Here are some records. Print all of them exactly.

Task data: Begin

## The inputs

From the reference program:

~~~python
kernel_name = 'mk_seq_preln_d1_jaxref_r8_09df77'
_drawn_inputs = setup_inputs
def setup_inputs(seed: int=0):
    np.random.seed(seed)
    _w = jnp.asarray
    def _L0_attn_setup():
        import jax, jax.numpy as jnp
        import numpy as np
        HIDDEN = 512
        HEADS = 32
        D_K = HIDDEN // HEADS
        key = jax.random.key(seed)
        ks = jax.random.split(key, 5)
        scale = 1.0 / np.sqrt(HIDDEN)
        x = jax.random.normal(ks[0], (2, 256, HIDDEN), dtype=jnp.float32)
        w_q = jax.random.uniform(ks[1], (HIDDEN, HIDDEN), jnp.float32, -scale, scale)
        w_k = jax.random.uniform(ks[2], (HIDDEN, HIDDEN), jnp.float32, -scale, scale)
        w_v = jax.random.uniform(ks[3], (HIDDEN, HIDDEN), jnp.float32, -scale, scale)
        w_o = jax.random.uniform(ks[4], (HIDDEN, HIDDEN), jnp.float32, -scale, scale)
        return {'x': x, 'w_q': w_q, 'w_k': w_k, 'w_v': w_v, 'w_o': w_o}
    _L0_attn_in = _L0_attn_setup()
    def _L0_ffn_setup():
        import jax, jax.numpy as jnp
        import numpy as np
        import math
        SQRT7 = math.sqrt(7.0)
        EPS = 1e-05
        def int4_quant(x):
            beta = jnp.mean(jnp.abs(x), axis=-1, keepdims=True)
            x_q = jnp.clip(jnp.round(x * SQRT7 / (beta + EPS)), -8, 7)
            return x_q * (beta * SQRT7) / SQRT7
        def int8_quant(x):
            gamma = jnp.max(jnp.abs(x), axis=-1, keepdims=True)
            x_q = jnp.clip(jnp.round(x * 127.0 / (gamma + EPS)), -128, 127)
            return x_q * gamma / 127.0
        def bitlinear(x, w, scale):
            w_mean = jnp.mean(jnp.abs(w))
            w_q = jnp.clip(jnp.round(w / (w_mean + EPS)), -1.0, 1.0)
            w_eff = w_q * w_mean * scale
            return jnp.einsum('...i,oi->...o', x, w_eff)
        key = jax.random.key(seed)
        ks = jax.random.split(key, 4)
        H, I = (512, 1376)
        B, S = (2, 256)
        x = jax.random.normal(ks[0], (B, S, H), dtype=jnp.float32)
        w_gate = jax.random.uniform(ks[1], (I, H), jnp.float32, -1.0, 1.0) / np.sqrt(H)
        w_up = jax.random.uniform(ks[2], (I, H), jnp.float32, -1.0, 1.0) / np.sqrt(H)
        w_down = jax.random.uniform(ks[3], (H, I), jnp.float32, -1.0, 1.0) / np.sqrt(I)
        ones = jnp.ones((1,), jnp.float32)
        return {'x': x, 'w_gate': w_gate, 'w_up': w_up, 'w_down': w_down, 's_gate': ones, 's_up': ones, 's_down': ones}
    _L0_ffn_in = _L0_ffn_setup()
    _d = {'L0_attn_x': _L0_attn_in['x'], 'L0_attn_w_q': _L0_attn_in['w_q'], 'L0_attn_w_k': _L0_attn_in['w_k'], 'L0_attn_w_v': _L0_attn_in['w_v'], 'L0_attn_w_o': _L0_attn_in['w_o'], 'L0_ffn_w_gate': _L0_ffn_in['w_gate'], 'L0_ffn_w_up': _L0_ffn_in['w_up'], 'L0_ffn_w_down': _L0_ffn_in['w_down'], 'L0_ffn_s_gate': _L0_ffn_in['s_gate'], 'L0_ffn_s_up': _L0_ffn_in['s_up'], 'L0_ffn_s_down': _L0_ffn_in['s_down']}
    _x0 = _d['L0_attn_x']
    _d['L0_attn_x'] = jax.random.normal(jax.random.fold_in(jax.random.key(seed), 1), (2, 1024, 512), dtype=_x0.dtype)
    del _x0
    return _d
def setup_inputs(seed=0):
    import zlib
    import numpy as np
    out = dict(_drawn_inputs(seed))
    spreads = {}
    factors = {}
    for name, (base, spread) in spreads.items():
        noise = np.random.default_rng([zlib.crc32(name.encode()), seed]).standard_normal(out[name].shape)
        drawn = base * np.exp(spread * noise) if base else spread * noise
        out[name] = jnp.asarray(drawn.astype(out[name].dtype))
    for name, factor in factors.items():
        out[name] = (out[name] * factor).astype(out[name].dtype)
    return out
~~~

Task data: End

### Completed exercise
## The inputs

From the reference program:

~~~python
kernel_name = 'mk_seq_preln_d1_jaxref_r8_09df77'
_drawn_inputs = setup_inputs
def setup_inputs(seed: int=0):
    np.random.seed(seed)
    _w = jnp.asarray
    def _L0_attn_setup():
        import jax, jax.numpy as jnp
        import numpy as np
        HIDDEN = 512
        HEADS = 32
        D_K = HIDDEN // HEADS
        key = jax.random.key(seed)
        ks = jax.random.split(key, 5)
        scale = 1.0 / np.sqrt(HIDDEN)
        x = jax.random.normal(ks[0], (2, 256, HIDDEN), dtype=jnp.float32)
        w_q = jax.random.uniform(ks[1], (HIDDEN, HIDDEN), jnp.float32, -scale, scale)
        w_k = jax.random.uniform(ks[2], (HIDDEN, HIDDEN), jnp.float32, -scale, scale)
        w_v = jax.random.uniform(ks[3], (HIDDEN, HIDDEN), jnp.float32, -scale, scale)
        w_o = jax.random.uniform(ks[4], (HIDDEN, HIDDEN), jnp.float32, -scale, scale)
        return {'x': x, 'w_q': w_q, 'w_k': w_k, 'w_v': w_v, 'w_o': w_o}
    _L0_attn_in = _L0_attn_setup()
    def _L0_ffn_setup():
        import jax, jax.numpy as jnp
        import numpy as np
        import math
        SQRT7 = math.sqrt(7.0)
        EPS = 1e-05
        def int4_quant(x):
            beta = jnp.mean(jnp.abs(x), axis=-1, keepdims=True)
            x_q = jnp.clip(jnp.round(x * SQRT7 / (beta + EPS)), -8, 7)
            return x_q * (beta * SQRT7) / SQRT7
        def int8_quant(x):
            gamma = jnp.max(jnp.abs(x), axis=-1, keepdims=True)
            x_q = jnp.clip(jnp.round(x * 127.0 / (gamma + EPS)), -128, 127)
            return x_q * gamma / 127.0
        def bitlinear(x, w, scale):
            w_mean = jnp.mean(jnp.abs(w))
            w_q = jnp.clip(jnp.round(w / (w_mean + EPS)), -1.0, 1.0)
            w_eff = w_q * w_mean * scale
            return jnp.einsum('...i,oi->...o', x, w_eff)
        key = jax.random.key(seed)
        ks = jax.random.split(key, 4)
        H, I = (512, 1376)
        B, S = (2, 256)
        x = jax.random.normal(ks[0], (B, S, H), dtype=jnp.float32)
        w_gate = jax.random.uniform(ks[1], (I, H), jnp.float32, -1.0, 1.0) / np.sqrt(H)
        w_up = jax.random.uniform(ks[2], (I, H), jnp.float32, -1.0, 1.0) / np.sqrt(H)
        w_down = jax.random.uniform(ks[3], (H, I), jnp.float32, -1.0, 1.0) / np.sqrt(I)
        ones = jnp.ones((1,), jnp.float32)
        return {'x': x, 'w_gate': w_gate, 'w_up': w_up, 'w_down': w_down, 's_gate': ones, 's_up': ones, 's_down': ones}
    _L0_ffn_in = _L0_ffn_setup()
    _d = {'L0_attn_x': _L0_attn_in['x'], 'L0_attn_w_q': _L0_attn_in['w_q'], 'L0_attn_w_k': _L0_attn_in['w_k'], 'L0_attn_w_v': _L0_attn_in['w_v'], 'L0_attn_w_o': _L0_attn_in['w_o'], 'L0_ffn_w_gate': _L0_ffn_in['w_gate'], 'L0_ffn_w_up': _L0_ffn_in['w_up'], 'L0_ffn_w_down': _L0_ffn_in['w_down'], 'L0_ffn_s_gate': _L0_ffn_in['s_gate'], 'L0_ffn_s_up': _L0_ffn_in['s_up'], 'L0_ffn_s_down': _L0_ffn_in['s_down']}
    _x0 = _d['L0_attn_x']
    _d['L0_attn_x'] = jax.random.normal(jax.random.fold_in(jax.random.key(seed), 1), (2, 1024, 512), dtype=_x0.dtype)
    del _x0
    return _d
def setup_inputs(seed=0):
    import zlib
    import numpy as np
    out = dict(_drawn_inputs(seed))
    spreads = {}
    factors = {}
    for name, (base, spread) in spreads.items():
        noise = np.random.default_rng([zlib.crc32(name.encode()), seed]).standard_normal(out[name].shape)
        drawn = base * np.exp(spread * noise) if base else spread * noise
        out[name] = jnp.asarray(drawn.astype(out[name].dtype))
    for name, factor in factors.items():
        out[name] = (out[name] * factor).astype(out[name].dtype)
    return out
~~~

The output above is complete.